Awesome
Dynamic Public Resource Allocation based on Human Mobility Prediction
Paper
If you find our code or dataset useful for your research, please cite our paper:
Sijie Ruan, Jie Bao, Yuxuan Liang, Ruiyuan Li, Tianfu He, Chuishi Meng, Yanhua Li, Yingcai Wu and Yu Zheng. "Dynamic Public Resource Allocation based on Human Mobility Prediction.", ACM IMWUT/UbiComp 2020.
Requirements
Python 3.6
- numpy==1.14.5
- networkx==2.2
- shapely==1.6.4
- pickle
Dataset
We organize our dataset into two archives, i.e., MALMCS_data.zip
and PREDICTION_data.zip
- MALMCS_data.zip
-
frames_20180101_20181101_24.npy
: this is the hourly crowd flows data in Beijing Happy Valley from 01/01/2018 to 01/11/2018 scraped from the Tencent Heat Map.
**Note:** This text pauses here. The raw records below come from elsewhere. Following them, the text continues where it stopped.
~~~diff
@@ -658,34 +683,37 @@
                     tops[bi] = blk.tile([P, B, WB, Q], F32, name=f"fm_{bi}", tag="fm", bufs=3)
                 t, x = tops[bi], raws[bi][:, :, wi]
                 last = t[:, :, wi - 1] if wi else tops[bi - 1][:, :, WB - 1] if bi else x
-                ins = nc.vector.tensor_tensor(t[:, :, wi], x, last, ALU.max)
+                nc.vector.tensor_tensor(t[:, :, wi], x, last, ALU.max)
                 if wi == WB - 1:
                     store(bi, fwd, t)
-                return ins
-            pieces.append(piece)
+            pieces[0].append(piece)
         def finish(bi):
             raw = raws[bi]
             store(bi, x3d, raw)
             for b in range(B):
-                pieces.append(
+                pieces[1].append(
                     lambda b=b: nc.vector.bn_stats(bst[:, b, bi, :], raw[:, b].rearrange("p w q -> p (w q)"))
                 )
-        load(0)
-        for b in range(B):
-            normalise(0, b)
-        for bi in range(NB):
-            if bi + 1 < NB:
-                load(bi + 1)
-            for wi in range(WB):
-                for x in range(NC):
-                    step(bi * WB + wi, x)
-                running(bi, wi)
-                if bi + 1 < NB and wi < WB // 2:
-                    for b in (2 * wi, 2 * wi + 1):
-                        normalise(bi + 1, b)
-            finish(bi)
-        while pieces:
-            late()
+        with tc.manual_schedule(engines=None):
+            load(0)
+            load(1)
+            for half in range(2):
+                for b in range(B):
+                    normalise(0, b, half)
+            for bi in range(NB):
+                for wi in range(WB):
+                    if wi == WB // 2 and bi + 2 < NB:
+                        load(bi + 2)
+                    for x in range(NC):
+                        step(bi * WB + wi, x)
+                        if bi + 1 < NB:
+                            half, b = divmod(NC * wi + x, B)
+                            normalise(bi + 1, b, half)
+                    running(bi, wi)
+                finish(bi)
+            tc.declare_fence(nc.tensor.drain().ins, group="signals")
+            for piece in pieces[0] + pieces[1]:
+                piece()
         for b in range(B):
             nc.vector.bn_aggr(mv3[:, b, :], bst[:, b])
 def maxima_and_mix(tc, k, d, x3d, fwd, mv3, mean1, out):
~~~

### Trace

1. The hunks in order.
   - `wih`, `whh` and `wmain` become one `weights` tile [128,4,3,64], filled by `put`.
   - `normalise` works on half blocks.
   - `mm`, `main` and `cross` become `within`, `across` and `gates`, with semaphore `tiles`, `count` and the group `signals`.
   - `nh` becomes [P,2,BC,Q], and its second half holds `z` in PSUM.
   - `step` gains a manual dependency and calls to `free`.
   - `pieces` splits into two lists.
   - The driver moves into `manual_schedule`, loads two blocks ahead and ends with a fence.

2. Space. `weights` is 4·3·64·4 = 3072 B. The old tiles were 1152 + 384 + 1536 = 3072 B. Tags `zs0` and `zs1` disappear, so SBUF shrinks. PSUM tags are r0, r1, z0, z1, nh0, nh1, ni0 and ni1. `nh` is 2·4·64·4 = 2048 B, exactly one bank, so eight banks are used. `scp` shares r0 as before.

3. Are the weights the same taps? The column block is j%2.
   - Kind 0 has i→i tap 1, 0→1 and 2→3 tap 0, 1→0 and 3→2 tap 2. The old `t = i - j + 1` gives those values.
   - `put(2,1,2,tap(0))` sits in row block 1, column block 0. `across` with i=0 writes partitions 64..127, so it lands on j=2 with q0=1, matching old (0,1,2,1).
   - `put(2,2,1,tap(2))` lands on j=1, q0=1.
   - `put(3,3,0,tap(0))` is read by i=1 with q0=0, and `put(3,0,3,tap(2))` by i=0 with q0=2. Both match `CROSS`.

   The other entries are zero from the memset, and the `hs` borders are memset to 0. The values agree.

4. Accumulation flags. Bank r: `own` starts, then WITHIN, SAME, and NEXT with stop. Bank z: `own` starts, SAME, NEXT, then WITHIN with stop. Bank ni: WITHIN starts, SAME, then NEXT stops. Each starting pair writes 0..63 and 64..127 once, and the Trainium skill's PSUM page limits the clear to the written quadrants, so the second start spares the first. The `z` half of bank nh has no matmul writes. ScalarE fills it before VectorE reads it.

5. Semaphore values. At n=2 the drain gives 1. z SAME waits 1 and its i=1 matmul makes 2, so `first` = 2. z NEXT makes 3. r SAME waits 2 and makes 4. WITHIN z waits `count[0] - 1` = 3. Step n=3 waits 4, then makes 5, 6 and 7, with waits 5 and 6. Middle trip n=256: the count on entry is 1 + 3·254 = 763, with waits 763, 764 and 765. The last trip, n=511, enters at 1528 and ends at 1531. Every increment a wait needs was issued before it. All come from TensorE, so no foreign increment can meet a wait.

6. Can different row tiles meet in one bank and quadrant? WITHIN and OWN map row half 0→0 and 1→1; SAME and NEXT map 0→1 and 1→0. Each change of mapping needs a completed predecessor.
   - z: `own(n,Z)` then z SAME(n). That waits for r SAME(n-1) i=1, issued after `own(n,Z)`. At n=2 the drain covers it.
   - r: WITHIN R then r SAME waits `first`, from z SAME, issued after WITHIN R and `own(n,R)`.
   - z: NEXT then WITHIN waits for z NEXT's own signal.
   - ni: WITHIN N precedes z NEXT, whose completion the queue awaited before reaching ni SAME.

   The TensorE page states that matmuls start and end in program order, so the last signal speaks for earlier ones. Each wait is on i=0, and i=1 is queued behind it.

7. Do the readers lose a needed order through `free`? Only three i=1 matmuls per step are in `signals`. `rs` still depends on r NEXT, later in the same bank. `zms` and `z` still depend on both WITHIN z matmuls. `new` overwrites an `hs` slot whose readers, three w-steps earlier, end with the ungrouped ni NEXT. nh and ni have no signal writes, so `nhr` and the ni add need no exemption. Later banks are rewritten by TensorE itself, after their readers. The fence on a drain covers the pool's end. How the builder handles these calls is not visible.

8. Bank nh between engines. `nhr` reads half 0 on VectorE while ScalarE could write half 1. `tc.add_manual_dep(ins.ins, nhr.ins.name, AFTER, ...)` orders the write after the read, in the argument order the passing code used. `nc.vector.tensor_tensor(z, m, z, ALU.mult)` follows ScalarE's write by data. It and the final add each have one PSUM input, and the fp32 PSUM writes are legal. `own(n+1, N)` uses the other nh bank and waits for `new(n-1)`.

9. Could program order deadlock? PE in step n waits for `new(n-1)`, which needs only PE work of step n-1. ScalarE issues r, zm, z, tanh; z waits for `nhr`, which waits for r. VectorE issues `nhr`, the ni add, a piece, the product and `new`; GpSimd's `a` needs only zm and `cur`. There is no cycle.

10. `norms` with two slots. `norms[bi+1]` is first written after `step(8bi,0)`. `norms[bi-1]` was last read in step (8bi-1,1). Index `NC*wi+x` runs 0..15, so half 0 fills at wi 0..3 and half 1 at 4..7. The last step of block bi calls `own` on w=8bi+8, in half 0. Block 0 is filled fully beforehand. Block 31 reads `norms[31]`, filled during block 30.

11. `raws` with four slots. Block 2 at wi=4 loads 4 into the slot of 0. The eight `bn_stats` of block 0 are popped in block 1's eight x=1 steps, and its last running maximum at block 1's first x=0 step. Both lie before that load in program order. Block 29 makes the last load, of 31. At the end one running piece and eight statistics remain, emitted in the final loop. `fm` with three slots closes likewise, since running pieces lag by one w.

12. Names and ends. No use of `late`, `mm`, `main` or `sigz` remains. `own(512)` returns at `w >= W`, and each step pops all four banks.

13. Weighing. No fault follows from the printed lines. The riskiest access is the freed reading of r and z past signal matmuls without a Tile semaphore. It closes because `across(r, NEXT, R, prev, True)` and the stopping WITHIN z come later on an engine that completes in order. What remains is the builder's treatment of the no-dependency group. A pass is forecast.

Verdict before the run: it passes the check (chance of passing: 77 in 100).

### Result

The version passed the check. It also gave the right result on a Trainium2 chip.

The last month is used for evaluation, and previous months are used for training & validation. -
pred_all_stresnet_mf4_masked.pkl
: this is the predicted results from the prediction model for evaluation acceleration purpose. In the paper, those results are obtained by training MF-STN.
- PREDICTION_data.zip
This archive provides some external factors for crowd flow prediction, which can be used to train the crowd flow prediction model together with frames_20180101_20181101_24.npy
. This dataset is also a data source for UrbanFM.
- holiday features:
external/holiday_20180101_20181101_24.npy
- meteorology features:
external/mete_cy_20180101_20181101_24.npy
- ticket price features:
external/price_20180101_20181101_24.npy
- time of day features:
external/tod_20180101_20181101_24.npy
Usage
Tunable Parameters
- Service radius
radius
- Energy limitation
cost_limit
- Number of agents
k
python evaluate.py
License
The code and data are released under the MIT License.